I mentioned at the beginning of tonight’s service the phrase “I am my beloved’s, and my beloved is mine” – Ani l’dodi v’dodi li (Song of Songs 6:3) that we often hear at Jewish weddings, we inscribe on wedding rings, and also relate to our focus during the pre High Holiday Hebrew month of Elul. Tradition teaches that this phrase found in the biblical book, Song of Songs, is about the love between Israel and God. Rabbi Akiba spoke of the Song of Songs as the holiest book in the Torah because this lyrical love captures God’s relationship to us.  All of the Torah is encircled by the metaphor of marriage: Sinai was a huppah and the Torah is a ketubah, a wedding contract. We read the text as a love letter, musing over each turn of phrase, wondering why this was included and that omitted. The relationship between God and Israel is many things—a struggle, a tragedy, a triumph. But most of all, it is a love story.

We are God’s, and God is ours. Each morning, as the traditionally observant worshipper wraps tefillin around the middle finger, the betrothal verse from Hosea (2:19) is recited: “I betrothe you to me forever.” Prayer is called avodah shebalev, service of the heart. We offer our hearts to God as to a lover each morning.

The rabbis of the Talmud expounded on this theme, counting the number of expressions of love God offered to Israel, including cleaving, longing, and desiring (deveikahhafitzah, and hashikah).

Even suffering, at first glance the greatest argument against God’s love for us, is at times interpreted by the tradition as the very sign of that love. Yissurin shel ahava—”sufferings of love,” are a rabbinic explanation (one of many) for the variety of pain experienced in this world. In human terms, those whom we love often inflict some of the greatest pain in our lives; to love another is to be vulnerable to them and therefore, inevitably, at times to be hurt. There is no ardor without anguish.
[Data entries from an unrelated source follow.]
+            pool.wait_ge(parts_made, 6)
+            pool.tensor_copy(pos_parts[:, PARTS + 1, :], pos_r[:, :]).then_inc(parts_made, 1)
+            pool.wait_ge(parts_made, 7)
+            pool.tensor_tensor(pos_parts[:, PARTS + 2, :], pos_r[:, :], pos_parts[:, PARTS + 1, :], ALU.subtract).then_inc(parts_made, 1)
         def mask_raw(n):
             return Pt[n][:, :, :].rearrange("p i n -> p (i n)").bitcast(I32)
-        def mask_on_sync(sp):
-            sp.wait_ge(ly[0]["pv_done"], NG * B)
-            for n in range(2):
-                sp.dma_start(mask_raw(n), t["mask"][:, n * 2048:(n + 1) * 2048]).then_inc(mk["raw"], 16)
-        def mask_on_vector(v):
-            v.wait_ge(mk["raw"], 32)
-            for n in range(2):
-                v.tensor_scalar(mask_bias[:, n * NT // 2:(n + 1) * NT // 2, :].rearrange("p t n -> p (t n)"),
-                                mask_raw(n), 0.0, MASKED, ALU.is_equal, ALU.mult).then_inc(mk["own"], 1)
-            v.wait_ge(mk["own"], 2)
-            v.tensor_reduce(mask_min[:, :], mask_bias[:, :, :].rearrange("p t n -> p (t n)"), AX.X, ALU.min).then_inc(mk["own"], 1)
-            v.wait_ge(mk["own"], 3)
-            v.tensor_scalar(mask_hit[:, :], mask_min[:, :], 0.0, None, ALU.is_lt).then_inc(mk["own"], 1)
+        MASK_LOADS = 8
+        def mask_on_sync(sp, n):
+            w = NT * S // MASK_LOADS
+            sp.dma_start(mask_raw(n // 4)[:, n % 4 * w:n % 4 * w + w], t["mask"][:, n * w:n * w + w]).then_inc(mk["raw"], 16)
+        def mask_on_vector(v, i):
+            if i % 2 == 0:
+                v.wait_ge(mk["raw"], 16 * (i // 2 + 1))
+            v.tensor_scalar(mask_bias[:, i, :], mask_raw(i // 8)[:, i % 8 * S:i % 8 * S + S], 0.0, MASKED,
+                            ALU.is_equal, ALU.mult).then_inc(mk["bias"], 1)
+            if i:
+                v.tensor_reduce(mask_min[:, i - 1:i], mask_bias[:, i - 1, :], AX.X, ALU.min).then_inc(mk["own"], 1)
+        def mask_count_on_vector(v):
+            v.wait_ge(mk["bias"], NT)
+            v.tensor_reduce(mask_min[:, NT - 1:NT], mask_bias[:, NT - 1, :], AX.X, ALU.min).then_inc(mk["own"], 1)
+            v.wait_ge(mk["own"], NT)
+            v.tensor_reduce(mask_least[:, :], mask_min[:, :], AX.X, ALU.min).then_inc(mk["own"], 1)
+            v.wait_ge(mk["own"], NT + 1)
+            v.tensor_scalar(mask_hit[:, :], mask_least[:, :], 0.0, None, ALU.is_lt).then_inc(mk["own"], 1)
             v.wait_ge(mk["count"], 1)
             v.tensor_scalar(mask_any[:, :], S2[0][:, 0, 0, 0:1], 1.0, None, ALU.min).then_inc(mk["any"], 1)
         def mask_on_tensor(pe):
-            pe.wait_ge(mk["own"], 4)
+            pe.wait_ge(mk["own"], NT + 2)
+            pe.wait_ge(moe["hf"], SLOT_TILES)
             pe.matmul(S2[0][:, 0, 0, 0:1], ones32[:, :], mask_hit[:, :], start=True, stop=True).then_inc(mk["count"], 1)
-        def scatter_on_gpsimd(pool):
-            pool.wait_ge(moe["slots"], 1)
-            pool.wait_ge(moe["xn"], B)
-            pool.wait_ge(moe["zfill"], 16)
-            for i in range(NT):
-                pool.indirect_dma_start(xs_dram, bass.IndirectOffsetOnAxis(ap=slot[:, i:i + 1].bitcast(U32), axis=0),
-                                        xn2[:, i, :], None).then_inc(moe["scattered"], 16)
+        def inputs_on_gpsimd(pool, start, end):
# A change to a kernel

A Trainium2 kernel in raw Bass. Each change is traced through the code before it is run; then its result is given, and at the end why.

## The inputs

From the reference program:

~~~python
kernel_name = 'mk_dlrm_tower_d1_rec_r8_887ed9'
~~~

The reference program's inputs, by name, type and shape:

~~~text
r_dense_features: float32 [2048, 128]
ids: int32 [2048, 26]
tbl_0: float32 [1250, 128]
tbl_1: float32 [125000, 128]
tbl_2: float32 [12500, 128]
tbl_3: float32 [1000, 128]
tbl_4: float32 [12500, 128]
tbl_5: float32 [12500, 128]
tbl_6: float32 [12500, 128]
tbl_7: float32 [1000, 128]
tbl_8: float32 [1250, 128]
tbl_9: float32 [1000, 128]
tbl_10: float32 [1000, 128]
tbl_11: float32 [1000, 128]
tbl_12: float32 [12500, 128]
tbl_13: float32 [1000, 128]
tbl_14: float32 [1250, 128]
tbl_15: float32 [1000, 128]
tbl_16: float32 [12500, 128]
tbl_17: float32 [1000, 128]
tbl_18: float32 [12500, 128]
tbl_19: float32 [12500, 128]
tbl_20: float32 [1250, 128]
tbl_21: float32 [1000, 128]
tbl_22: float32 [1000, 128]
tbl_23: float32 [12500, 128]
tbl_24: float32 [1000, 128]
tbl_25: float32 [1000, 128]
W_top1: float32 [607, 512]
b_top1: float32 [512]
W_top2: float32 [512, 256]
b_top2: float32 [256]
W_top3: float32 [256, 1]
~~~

For the rabbis, love for God ensures that the pain of life, too, will be experienced as an expression of that relationship.  And we certainly recognized that combination of exultation and pain when we lose the ones we love.

To be loved is to be the focus of another’s attention. The beloved is always in the mind of the lover. God is always with us: “You have searched me and know me” says Psalm 139. On the High Holidays, God is called zochair kol haniskachot—”the One who remembers everything forgotten.” Such love does not fade with time or end with death. God’s love is forever.

Rosh Hashanah and Yom Kippur are the times when Jews find themselves once again contemplating their relationship to God. It may be as difficult to see passion in reciting ritual or fixed prayer inside a synagogue as it is to see love in doing laundry inside a marriage. But Jewish law, even the humorless itemization of some very unrealistic bad behaviors in this week’s Torah portion, is the concrete expression of a lasting, ardent love. We attune to law on behalf of those whom we cherish and want to protect. As Jews, that means prayer, ritual, study, support of community, acts of loving kindness – all the ways we open our hearts to God.  “When I go forth to seek you,” famously written by medieval poet Yehuda Halevi, “I find you seeking me.” God and Israel are lovers, devotedly reaching toward one another in a dance renewed in each yearning generation.

May we open our hearts and souls to this image of love for the sake of healing, hope, and the sustaining of our souls.  Amen, and Shabbat shalom.